Since first-person shooters is where Logitech focused for the G402, I played those first on top of a standard mouse pad. The mouse performed exceptionally well while playing FPS games as I was able to quickly move my crosshairs exactly where I need it to go, and being able to tweak the DPI sensitivity on the fly without having to exit out of my game really helped when I needed it to. The track wheel was also easy to get to when I needed to access it in order to change my weapons or perform an additional command within the game.
One thing that really helped with my FPS sessions was the button located in front of where my thumb sits. When I was equipped with a sniper rifle, or if I wanted to attempt to get a headshot without having to zoom in, holding down on this button to suddenly drop my DPI to a crawl is really helpful.

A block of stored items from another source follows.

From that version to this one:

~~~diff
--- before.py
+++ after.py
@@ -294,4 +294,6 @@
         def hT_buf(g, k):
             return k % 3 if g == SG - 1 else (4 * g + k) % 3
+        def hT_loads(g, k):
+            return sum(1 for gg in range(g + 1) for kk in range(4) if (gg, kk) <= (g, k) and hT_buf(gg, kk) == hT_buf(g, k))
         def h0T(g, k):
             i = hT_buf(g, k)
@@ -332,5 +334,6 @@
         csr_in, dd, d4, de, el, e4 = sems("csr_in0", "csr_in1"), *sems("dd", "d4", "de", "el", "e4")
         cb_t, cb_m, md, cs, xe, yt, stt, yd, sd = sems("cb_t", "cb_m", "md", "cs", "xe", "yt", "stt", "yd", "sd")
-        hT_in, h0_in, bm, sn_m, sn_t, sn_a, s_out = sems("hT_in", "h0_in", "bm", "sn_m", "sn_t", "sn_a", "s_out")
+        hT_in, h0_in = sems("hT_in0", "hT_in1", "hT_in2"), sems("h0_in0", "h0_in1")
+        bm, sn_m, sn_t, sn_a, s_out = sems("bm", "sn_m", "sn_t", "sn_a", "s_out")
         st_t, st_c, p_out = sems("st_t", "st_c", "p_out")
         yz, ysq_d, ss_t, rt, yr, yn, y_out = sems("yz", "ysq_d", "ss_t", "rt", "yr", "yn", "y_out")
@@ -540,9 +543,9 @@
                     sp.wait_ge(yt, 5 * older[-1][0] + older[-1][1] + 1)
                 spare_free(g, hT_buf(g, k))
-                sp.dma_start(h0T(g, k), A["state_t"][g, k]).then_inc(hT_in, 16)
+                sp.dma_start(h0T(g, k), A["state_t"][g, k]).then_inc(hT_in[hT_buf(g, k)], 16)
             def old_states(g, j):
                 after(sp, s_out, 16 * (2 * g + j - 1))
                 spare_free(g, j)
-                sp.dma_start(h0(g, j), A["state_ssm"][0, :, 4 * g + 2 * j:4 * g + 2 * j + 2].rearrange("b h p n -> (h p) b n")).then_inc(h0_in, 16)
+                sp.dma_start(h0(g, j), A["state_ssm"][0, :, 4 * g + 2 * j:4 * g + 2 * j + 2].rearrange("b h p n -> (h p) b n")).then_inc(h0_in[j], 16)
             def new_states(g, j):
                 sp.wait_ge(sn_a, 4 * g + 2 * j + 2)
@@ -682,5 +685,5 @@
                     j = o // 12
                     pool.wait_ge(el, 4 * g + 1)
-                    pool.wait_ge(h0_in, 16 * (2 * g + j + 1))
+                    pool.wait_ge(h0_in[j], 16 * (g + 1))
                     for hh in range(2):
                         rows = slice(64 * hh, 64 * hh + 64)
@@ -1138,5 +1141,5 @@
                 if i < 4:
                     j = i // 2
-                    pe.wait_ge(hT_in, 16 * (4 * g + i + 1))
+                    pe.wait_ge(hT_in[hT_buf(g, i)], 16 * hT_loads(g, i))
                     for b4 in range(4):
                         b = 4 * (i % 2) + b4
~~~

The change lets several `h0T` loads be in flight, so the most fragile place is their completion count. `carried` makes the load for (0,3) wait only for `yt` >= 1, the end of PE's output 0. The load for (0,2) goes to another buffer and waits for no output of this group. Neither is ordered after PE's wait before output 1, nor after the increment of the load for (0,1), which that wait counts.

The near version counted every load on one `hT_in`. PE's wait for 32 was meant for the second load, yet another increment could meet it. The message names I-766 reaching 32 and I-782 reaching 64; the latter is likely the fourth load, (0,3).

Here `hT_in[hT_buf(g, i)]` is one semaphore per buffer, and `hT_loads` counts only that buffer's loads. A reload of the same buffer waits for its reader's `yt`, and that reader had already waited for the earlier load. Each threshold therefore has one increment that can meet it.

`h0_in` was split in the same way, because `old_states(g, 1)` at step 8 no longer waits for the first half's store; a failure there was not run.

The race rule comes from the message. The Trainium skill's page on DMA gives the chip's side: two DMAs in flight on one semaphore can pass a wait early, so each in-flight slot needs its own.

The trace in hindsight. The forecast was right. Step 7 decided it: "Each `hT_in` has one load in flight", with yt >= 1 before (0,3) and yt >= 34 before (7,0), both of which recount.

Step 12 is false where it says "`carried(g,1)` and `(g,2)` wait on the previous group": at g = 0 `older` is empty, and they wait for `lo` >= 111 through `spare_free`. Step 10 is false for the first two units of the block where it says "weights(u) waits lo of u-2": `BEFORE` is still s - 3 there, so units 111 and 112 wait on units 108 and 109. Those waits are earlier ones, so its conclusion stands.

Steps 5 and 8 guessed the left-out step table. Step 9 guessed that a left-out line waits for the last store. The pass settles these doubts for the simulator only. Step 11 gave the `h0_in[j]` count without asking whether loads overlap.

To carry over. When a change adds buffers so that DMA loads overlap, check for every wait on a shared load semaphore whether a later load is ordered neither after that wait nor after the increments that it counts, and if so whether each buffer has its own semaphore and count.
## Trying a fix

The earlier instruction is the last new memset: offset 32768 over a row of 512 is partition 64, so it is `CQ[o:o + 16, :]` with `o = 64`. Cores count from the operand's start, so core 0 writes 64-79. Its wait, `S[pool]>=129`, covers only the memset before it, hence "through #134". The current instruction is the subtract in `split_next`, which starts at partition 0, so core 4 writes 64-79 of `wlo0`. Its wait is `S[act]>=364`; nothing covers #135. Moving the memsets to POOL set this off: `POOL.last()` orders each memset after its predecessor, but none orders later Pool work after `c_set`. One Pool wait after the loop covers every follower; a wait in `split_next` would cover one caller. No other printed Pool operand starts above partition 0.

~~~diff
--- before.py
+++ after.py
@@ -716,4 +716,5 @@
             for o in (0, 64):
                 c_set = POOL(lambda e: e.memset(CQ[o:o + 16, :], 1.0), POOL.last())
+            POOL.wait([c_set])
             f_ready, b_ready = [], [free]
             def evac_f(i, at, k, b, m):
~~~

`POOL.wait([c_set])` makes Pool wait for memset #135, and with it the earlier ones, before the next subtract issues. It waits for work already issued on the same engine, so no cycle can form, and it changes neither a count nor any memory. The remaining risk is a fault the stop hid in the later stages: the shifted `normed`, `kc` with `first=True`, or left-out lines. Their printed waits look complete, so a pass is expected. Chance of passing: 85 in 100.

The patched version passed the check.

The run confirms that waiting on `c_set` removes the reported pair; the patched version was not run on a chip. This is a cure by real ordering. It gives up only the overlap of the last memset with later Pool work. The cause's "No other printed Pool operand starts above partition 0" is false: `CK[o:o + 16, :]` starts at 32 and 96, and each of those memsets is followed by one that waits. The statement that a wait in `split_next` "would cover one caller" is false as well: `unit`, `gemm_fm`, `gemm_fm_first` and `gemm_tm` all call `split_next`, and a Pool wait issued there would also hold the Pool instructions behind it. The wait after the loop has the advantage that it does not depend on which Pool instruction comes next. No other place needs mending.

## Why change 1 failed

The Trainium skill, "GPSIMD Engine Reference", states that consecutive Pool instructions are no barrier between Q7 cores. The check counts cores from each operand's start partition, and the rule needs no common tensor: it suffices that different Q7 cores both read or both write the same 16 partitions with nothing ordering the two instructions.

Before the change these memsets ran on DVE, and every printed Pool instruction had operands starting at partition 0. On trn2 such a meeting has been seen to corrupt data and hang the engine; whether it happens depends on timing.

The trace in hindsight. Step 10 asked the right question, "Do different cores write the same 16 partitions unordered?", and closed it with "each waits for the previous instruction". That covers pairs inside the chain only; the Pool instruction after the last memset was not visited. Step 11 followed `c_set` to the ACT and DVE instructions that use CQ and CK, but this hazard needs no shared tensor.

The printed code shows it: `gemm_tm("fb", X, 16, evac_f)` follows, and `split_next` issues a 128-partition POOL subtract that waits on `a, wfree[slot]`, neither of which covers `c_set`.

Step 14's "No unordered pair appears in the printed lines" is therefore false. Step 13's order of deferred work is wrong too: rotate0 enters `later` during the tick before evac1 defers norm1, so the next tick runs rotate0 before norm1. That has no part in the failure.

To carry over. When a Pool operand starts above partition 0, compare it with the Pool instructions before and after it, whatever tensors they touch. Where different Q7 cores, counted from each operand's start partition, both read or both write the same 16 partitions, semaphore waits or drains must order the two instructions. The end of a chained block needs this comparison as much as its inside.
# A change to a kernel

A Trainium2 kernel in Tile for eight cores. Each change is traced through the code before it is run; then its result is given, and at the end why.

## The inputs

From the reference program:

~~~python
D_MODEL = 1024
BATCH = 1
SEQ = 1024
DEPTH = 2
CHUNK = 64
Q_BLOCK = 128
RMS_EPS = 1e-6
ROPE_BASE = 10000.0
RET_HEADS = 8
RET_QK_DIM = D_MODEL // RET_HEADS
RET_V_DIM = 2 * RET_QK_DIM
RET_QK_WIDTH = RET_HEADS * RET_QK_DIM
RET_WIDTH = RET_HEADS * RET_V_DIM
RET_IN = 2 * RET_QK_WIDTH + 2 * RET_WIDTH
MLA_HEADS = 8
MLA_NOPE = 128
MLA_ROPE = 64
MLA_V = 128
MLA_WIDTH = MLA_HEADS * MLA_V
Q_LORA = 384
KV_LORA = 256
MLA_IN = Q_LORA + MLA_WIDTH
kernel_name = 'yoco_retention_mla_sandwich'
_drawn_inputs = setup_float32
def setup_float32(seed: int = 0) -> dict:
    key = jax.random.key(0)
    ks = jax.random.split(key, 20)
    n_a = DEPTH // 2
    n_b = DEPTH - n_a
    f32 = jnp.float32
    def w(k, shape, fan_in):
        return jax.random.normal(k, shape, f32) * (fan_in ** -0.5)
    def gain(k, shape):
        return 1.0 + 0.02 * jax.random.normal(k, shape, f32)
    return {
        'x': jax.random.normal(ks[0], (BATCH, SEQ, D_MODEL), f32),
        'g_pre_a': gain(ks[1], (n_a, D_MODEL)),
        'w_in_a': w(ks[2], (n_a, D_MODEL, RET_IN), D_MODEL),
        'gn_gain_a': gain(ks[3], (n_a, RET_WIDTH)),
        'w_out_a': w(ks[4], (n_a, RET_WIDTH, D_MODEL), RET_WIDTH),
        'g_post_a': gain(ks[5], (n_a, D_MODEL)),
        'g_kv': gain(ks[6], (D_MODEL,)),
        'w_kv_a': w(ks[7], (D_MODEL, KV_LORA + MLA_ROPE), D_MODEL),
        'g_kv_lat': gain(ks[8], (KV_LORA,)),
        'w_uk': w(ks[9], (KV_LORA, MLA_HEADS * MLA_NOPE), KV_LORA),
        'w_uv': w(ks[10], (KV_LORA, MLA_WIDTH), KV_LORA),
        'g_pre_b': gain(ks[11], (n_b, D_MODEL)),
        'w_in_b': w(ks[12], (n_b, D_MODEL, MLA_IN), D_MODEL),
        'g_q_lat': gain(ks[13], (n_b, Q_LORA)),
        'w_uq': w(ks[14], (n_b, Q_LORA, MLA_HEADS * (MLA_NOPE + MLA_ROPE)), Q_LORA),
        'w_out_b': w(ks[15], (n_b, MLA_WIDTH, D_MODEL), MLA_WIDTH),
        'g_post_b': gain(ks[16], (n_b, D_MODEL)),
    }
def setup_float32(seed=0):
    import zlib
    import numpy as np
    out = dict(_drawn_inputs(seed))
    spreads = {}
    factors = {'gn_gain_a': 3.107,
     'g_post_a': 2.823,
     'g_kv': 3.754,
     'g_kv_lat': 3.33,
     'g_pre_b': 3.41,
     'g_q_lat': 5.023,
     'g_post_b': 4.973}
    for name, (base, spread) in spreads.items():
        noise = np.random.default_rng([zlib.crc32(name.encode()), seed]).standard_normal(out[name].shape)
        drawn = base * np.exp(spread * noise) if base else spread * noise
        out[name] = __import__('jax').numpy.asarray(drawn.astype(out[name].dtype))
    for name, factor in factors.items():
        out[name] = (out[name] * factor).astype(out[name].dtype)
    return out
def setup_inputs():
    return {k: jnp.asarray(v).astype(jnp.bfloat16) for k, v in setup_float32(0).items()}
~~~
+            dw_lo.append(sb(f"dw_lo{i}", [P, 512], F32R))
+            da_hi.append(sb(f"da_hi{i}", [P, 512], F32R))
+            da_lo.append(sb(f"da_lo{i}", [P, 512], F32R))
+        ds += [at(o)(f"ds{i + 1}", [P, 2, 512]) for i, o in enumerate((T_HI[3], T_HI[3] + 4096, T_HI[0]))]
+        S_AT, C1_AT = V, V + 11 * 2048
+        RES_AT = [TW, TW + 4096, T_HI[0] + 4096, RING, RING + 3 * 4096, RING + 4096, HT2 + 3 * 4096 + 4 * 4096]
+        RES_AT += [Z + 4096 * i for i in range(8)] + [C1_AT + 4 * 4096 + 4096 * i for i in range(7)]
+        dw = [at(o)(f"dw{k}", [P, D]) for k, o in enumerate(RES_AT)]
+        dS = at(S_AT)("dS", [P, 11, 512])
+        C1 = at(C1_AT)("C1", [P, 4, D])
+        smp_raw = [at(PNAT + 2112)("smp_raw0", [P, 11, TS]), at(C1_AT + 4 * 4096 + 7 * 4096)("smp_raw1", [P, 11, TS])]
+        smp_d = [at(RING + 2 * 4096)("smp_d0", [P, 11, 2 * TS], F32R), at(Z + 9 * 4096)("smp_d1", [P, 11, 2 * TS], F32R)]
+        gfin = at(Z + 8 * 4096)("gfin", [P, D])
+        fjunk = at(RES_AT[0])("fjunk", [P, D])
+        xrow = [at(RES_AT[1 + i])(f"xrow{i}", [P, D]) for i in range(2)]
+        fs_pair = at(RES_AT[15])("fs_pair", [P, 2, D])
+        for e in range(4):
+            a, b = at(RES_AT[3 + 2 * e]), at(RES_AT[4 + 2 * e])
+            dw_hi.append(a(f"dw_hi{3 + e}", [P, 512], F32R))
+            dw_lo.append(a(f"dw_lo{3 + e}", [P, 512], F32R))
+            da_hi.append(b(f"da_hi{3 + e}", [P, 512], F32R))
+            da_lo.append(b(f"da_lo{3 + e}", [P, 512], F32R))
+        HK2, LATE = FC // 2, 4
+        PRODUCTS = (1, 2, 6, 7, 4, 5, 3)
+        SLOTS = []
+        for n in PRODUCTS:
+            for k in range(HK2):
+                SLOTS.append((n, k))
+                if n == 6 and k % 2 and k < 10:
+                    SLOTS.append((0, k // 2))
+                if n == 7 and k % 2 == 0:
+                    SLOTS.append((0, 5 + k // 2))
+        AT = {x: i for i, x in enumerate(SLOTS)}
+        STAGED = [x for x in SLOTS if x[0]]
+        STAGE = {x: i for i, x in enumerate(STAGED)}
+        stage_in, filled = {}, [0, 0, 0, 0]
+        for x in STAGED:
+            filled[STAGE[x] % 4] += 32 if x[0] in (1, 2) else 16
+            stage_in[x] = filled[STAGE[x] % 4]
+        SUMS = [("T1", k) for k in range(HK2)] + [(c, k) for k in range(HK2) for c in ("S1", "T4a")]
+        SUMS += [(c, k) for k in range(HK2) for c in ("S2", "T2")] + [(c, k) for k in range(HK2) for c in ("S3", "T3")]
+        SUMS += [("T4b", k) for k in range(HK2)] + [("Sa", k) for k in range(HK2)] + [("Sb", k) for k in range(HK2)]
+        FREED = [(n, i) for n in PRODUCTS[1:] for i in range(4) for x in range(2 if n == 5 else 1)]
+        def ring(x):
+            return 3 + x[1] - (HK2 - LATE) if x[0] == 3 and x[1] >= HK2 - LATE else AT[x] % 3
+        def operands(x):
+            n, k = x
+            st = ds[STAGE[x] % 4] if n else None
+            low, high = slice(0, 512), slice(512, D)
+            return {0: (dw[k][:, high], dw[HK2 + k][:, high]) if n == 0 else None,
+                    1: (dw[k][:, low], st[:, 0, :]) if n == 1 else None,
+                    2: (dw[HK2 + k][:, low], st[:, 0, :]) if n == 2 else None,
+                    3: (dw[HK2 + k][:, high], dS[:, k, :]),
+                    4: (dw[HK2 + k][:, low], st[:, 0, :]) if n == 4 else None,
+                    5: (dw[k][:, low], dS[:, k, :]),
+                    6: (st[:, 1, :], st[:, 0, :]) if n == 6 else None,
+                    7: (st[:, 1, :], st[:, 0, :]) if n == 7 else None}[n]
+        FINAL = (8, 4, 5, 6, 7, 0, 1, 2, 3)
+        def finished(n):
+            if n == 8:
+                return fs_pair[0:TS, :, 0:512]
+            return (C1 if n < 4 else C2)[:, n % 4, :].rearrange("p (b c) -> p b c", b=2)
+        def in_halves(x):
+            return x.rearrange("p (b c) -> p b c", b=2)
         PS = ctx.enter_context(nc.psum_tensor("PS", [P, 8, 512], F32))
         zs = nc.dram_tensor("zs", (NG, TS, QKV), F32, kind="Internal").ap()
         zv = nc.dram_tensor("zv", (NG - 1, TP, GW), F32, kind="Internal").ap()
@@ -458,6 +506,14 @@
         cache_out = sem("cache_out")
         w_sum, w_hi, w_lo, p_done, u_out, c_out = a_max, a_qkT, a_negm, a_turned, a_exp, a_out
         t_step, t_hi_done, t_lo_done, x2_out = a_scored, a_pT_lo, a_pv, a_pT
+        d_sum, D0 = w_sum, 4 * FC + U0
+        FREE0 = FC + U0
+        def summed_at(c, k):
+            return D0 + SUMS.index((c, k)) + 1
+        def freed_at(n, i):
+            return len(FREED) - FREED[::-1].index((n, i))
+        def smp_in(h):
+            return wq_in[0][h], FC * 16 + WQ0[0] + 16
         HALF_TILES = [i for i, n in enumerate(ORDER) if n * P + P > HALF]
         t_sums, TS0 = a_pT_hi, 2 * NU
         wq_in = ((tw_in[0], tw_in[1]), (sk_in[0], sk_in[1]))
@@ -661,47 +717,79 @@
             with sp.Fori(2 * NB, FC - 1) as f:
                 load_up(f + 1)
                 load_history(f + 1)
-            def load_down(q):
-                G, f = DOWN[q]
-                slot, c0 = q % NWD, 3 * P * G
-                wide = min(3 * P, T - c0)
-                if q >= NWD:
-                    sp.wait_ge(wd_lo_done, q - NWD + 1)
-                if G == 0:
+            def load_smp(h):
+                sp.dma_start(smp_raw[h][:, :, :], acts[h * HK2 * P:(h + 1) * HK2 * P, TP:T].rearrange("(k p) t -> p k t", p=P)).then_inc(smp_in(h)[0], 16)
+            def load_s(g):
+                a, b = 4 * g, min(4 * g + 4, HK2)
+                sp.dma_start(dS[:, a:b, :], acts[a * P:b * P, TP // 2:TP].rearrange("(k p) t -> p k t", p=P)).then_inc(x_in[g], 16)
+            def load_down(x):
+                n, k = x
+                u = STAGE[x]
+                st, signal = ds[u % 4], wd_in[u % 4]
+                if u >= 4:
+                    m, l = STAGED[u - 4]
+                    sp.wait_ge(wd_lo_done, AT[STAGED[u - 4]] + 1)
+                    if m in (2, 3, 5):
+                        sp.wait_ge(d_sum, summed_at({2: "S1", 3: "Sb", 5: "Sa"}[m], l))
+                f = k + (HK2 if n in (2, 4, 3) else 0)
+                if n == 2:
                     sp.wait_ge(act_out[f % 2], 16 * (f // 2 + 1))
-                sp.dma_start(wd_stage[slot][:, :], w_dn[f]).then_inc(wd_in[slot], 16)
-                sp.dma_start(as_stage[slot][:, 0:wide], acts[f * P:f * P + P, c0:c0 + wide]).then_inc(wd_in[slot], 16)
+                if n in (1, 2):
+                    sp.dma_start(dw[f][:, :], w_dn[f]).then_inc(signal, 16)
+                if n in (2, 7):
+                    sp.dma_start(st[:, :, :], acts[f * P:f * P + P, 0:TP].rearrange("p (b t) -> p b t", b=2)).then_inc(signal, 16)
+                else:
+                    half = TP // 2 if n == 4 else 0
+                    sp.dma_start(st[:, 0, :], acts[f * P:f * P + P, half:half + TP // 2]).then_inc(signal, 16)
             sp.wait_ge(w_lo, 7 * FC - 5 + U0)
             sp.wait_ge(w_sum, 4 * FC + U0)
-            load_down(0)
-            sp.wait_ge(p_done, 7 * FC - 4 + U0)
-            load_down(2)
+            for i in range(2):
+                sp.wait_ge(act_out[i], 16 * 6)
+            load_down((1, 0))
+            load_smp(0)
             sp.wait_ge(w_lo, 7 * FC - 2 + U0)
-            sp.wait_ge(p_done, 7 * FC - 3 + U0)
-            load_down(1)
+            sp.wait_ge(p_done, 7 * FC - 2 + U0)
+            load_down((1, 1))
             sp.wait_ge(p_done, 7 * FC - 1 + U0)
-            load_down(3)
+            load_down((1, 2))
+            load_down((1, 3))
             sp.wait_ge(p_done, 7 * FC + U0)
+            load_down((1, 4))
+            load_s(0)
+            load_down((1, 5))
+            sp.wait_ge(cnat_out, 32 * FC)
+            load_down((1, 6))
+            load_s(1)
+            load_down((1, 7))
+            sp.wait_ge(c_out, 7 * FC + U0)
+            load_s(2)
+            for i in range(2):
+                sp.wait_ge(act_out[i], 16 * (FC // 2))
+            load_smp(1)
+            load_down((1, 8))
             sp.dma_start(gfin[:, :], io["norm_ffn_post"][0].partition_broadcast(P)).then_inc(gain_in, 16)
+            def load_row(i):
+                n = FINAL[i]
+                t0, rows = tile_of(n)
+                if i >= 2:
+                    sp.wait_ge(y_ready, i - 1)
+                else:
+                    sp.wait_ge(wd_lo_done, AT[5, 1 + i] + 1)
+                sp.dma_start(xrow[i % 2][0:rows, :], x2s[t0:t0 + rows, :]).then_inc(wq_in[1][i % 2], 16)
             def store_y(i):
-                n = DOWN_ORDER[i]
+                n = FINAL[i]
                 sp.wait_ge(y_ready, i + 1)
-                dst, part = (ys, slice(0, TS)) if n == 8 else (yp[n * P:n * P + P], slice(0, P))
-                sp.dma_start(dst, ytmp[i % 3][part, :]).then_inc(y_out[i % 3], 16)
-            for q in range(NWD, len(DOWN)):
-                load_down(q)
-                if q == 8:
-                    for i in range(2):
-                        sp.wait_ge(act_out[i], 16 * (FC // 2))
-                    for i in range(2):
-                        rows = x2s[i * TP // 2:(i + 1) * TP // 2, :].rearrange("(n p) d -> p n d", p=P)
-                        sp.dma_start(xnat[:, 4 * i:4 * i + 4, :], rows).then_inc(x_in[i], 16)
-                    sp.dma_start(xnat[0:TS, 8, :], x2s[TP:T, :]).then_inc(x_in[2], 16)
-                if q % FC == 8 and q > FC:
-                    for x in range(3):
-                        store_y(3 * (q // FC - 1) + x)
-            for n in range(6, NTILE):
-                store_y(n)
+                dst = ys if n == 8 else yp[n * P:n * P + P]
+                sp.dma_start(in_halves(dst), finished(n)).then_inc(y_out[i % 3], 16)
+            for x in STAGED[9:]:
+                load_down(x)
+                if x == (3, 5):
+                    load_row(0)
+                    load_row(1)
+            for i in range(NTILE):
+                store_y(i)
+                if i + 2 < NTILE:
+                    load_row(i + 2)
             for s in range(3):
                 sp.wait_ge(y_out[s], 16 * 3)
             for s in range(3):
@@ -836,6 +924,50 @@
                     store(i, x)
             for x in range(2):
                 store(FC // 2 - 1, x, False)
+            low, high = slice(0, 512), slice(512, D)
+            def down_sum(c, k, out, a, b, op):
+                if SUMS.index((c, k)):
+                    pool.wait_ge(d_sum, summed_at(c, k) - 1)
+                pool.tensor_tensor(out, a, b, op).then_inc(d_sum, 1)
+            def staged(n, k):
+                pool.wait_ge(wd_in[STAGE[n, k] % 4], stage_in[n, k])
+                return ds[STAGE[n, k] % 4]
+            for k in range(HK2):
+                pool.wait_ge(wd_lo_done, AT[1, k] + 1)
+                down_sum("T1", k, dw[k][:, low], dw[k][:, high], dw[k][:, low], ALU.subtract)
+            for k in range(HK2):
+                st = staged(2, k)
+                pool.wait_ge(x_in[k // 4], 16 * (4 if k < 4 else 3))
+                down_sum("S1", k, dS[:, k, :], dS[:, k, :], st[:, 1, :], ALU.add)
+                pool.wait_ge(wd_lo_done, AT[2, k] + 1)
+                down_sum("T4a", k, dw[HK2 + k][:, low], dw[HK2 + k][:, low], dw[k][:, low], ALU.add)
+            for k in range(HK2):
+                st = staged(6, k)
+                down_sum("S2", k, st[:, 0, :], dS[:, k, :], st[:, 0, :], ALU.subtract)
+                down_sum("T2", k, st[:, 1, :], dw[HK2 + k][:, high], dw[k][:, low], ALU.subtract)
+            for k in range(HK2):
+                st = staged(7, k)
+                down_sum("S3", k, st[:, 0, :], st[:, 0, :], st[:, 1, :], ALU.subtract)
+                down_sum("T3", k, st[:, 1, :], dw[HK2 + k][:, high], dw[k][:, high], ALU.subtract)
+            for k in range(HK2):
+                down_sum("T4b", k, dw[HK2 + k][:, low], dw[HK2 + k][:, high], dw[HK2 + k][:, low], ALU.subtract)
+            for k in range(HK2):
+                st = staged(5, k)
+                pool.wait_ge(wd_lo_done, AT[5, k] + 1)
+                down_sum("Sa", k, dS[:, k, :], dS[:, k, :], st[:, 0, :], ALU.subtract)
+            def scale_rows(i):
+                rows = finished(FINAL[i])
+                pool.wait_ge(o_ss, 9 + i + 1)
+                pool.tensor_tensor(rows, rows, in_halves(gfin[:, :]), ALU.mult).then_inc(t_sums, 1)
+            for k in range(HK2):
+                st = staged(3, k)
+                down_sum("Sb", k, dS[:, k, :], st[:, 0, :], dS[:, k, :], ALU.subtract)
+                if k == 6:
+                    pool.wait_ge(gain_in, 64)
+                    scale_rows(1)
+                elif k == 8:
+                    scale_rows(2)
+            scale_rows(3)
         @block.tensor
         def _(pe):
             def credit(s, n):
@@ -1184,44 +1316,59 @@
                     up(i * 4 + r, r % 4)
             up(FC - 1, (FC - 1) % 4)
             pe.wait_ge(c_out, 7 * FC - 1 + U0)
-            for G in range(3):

When playing games that don’t require all of the bells and whistles Logitech gave FPS players in the G402, such as Hearthstone and Wasteland 2, the mouse still felt very comfortable to use.I felt kind of guilty using a mouse like this for non-FPS games, although the additional buttons came in handy when playing RTS games, like Age of Empires, as it allows me to have more options for commands without having to resort to using the keyboard or a hotkey. I guess the same could be said for MOBA, MMO and any other game where you’d like to have quicker access to certain commands.
Software helping hardware
I know installing software from a peripheral's creator can lead many PC gamers to cringe just at the mere mention of it, but Logitech's Gaming Software didn’t bog down my machine with any additional software that I didn’t ask for in the first place.
For the G402, the software allowed me to control all of the hardware aspects I mentioned previously was configurable, including the lights on the mouse. All of the buttons can be configured either by your own preference, or through the software’s ability to detect what games you currently have installed on your PC and recommending what mouse buttons and keys do what when you play. The Gaming Software even has a section to show just how improved the speed of the mouse is with all of the sensors turned on, which Logitech calls its 'Fusion Engine,' versus the mouse with just its optical sensor.
The G402 Hyperion Fury Gaming Mouse is a very good mouse that should serve as an introduction into the wonderful world of professional gaming mice. The G402 has some nice bells and whistles, has some slick aesthetics and is comfortable to use, but those who take their FPS gaming serious might want to splurge on something that can really take their game to the next level, such as Logitech’s G502 or the Mad Catz R.A.T. 9.
This review is based on a unit provided by the manufacturer. The G402 is available in retail stores for $59.99.
Daniel Perez posted a new article, G402 Hyperion Fury Gaming Mouse Review.
We review one of Logitech's gaming mice, the G402 Hyperion Fury.
So what do the accelerometer and gyroscope do?
The lack of a free-scrolling wheel in mice means I won't buy them now.
Yeah, I got really used to that feature. Can't stand using a mouse that doesn't have this now. You just don't realize how much you'd actually use this until it's in your hand.
Yeah, I just bought this mouse yesterday to replace my G9x and I thought it had a free-scroll wheel, but it looks like that's only on the G502. I'm really missing it and it hurts what would otherwise be a great mouse.
I'm sporting a G500 (not G500s), and love this feature. The G502 will be for my next computer when I can get it on sale. I've managed to snag all my mice thus far (mx518, G5, and G500) on sales/rebates for $35 or less. I'm sure as hell not spending $60-75 on a mouse.
I've never used a free scrolling mouse. What do you use it for?
Documents and long web pages. It's more a productivity thing than it is for gaming.